Sunday, 18 December 2011

Another good days training for Ice Fest

Another goods days training in the cave with myself and paul both reaching a high point on our project "Smackdown" M7, it seems near impossible to extend the route any further but as they say everythings possible, I had a little go at trying to make a half descent video today, so hope you enjoy it....


Untitled from Tommy Harris on Vimeo.

Sunday, 11 December 2011

Training, laughs and unfinished project...

With the forecast looking grim it was a great opportunity to head down to some local caves for some training on the tools. Myself and Paul set off early to beat the rain to get to our sheltered training ground for the day.
The rock seemed pretty cool to train on apart from being a little loose in places, I took a look at a steep over hanging wall with wishful thoughts thinking it was way beyond us, the placements were non existent and where there was, they were very small. we climbed a vertical wall just traversing from one side to the other, this had some pretty nice moves on and although the forearms were getting pumped it was nothing to hard, the cave height was only around 5 metres high so the only way to climb was to traverse but this was still entertaining and gave some technical climbing.
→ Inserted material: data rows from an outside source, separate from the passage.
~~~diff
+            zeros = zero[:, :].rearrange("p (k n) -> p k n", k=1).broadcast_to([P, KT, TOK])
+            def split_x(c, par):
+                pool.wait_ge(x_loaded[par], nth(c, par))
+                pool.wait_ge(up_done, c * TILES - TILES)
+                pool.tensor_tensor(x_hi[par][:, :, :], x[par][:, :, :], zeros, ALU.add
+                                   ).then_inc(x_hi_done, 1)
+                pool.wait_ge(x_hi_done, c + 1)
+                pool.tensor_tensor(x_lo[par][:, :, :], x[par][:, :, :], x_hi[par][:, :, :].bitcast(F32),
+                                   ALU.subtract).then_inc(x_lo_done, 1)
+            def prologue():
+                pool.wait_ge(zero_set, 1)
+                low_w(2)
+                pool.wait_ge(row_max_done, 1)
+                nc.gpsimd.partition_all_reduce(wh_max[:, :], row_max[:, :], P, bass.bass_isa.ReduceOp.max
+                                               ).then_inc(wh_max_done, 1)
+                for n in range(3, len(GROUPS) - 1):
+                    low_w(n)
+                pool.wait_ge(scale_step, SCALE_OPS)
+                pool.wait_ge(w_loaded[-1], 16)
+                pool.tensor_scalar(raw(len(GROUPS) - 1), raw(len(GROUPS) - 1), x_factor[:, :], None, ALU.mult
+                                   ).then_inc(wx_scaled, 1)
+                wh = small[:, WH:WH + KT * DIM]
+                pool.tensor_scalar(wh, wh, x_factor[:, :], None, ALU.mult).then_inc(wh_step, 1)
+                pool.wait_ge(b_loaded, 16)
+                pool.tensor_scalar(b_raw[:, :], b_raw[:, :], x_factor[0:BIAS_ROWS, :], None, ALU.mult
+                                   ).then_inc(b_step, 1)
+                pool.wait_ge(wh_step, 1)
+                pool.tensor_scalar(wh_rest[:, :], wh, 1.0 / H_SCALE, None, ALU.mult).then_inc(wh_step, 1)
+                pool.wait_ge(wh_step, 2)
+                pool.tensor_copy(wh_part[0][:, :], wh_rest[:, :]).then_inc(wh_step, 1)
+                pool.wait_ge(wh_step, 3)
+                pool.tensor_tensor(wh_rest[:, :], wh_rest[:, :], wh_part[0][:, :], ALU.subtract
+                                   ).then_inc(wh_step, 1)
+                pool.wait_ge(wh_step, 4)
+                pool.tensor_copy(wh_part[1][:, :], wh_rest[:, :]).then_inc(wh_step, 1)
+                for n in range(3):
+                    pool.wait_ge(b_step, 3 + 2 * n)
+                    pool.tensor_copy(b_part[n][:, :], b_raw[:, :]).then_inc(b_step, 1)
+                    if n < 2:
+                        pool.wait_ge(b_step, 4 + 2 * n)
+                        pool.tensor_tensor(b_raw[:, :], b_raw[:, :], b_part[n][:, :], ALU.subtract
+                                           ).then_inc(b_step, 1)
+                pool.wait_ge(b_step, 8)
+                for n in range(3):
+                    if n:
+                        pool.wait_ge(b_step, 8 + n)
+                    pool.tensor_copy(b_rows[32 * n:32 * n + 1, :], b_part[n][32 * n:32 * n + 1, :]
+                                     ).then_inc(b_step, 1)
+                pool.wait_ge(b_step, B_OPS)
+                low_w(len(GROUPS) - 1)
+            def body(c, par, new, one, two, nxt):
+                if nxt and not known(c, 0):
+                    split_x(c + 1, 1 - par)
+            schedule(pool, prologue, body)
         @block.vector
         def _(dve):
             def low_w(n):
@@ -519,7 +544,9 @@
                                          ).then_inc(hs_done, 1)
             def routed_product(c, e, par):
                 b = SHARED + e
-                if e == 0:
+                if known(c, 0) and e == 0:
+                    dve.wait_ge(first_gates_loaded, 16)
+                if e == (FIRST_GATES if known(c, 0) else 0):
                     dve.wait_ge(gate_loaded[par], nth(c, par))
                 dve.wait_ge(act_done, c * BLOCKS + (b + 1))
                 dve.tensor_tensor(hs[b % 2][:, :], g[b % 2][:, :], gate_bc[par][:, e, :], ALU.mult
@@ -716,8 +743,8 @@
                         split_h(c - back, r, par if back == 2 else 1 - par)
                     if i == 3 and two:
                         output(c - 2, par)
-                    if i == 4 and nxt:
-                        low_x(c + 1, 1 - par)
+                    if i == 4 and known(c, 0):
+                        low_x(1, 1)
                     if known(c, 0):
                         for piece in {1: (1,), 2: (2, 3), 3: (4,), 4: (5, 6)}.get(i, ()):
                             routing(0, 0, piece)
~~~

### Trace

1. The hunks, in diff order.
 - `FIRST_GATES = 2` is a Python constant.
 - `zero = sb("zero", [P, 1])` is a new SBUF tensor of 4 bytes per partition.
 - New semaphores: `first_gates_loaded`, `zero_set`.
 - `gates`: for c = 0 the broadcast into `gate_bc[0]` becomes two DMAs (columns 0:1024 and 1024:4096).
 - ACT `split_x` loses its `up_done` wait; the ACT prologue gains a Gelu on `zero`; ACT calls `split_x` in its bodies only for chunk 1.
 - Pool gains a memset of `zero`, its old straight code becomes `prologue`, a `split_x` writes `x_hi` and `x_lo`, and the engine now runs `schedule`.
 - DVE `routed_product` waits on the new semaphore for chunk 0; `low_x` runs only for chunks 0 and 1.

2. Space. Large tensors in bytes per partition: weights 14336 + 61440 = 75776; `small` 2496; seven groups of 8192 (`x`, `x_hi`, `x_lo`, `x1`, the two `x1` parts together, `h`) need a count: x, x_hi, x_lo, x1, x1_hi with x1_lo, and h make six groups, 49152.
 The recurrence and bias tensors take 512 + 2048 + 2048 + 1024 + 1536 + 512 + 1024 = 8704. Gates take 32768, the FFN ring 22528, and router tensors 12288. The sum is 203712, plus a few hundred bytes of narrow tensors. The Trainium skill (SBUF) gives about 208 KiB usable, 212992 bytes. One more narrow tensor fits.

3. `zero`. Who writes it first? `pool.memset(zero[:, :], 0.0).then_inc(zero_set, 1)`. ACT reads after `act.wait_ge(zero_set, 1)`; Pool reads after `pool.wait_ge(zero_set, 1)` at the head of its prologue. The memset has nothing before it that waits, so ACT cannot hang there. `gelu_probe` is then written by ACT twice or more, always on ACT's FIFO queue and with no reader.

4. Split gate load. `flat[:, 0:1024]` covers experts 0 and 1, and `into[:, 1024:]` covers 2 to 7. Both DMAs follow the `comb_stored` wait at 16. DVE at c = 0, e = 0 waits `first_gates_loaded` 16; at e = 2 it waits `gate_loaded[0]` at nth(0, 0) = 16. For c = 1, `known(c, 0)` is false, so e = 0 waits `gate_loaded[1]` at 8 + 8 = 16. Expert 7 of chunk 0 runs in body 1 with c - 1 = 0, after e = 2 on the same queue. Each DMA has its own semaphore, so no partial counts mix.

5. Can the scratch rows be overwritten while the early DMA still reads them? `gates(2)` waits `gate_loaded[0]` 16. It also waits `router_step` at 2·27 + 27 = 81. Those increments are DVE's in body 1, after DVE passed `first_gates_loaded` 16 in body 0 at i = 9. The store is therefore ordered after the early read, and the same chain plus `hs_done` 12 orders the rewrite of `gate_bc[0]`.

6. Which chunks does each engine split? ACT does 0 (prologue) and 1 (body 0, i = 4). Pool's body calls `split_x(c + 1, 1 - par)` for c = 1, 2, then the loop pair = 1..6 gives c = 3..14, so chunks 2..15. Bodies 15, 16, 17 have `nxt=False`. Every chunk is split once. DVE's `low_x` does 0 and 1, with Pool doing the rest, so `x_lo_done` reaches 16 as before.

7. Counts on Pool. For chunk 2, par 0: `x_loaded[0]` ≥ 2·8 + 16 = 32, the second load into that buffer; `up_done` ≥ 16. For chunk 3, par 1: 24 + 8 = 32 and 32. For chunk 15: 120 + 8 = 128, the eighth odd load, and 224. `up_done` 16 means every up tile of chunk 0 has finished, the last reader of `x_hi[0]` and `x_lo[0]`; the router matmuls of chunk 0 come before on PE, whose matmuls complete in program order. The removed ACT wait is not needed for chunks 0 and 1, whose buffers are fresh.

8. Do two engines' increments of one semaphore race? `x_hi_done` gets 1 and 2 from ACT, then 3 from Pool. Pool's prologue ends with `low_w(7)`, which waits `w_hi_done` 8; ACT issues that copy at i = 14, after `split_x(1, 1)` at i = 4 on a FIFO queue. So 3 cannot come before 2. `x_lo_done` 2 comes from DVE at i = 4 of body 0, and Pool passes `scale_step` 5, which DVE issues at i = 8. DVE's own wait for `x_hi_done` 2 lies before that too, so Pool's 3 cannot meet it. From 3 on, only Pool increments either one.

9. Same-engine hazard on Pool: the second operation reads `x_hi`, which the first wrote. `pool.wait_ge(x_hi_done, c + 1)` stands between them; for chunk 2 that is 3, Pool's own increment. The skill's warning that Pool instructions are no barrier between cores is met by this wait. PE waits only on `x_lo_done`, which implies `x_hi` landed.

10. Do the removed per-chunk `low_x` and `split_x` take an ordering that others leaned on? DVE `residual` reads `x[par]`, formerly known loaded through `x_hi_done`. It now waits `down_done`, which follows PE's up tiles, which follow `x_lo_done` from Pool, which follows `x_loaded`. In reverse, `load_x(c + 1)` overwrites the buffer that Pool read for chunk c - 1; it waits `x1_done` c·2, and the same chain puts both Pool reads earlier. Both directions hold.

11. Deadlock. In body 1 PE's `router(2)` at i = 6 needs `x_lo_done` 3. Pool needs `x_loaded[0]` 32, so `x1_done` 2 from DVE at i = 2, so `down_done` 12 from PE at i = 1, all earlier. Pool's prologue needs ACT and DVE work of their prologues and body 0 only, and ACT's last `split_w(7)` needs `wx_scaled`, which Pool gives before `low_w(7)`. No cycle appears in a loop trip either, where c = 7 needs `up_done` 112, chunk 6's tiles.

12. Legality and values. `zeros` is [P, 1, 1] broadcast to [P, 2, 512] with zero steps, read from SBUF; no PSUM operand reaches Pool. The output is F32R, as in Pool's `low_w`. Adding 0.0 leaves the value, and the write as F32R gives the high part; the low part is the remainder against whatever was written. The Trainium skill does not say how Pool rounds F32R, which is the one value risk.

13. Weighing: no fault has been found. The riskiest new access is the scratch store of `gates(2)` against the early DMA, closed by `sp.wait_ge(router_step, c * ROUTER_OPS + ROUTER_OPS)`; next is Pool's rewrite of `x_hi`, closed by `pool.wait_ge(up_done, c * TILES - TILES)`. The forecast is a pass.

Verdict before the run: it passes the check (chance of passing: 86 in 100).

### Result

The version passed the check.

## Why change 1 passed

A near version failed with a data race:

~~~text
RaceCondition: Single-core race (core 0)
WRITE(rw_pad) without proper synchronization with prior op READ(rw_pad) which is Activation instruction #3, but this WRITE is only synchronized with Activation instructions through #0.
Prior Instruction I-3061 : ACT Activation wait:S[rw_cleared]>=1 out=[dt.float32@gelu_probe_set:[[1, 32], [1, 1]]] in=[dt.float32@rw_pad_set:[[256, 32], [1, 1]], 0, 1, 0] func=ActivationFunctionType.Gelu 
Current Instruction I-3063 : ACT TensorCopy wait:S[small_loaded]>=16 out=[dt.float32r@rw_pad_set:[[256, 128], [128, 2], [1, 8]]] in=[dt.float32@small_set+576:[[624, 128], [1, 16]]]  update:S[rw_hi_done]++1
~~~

I headed on round to the overhanging wall again for another peep, noticing a tiny ledge i decided to see if the axe would hang on it, it did, so starting from a good ledge i tried the first move, chricky, not many feet placements, mono crampons would have helped but smearing in stickies wasn't to be, the ideal move would have been a fig 4 but rough ground beneath put me right off that.. I didn't hang the move but I was now pretty excited and wanted to play, after a closer look and play we managed to work out a sequence across the wall, myself and Paul took turns trying to be first to get the route done, the climbing is pretty tough with very small placements and allot of campus moves, I came close a few times but was unable to get the last couple of moves, Paul also done really well considering this was his first taste of dry tooling.
Paul's axe popped causing him to hit the deck pretty hard, i didn't mean to but I just burst out laughing, I asked if he was OK and he was, I'm sure though if he would have been alone he would have cried...
I had another goes before taking that fall myself, I didn't even get time to know I was falling before I hit the deck, It bloody hurt and was the end of today's climbing, a sore bottom, ankle and elbow was enough for today, Paul was hurting with headache, and back so we decided to call it a day. I am pretty psyched now and want to get back on this, its great training for Ice fest in January but it would also be cool to link this route up considering it looked impossible at first.

A coffee and cake in Wareham ended a great days training... Thanks Paul.... 


Warming up on the tools

Paul Getting used to the new vipers

A dry toolers are a little mad

Paul on the easy traverse wall





Paul trying the steep Project

Delicate moved on small placements








Paul looking strong

The right axe is in the most unprodictable placement, has an abbit of ripping out

And when it does, it flipping hurts.... ouch!

Close to the end, two moves from getting it.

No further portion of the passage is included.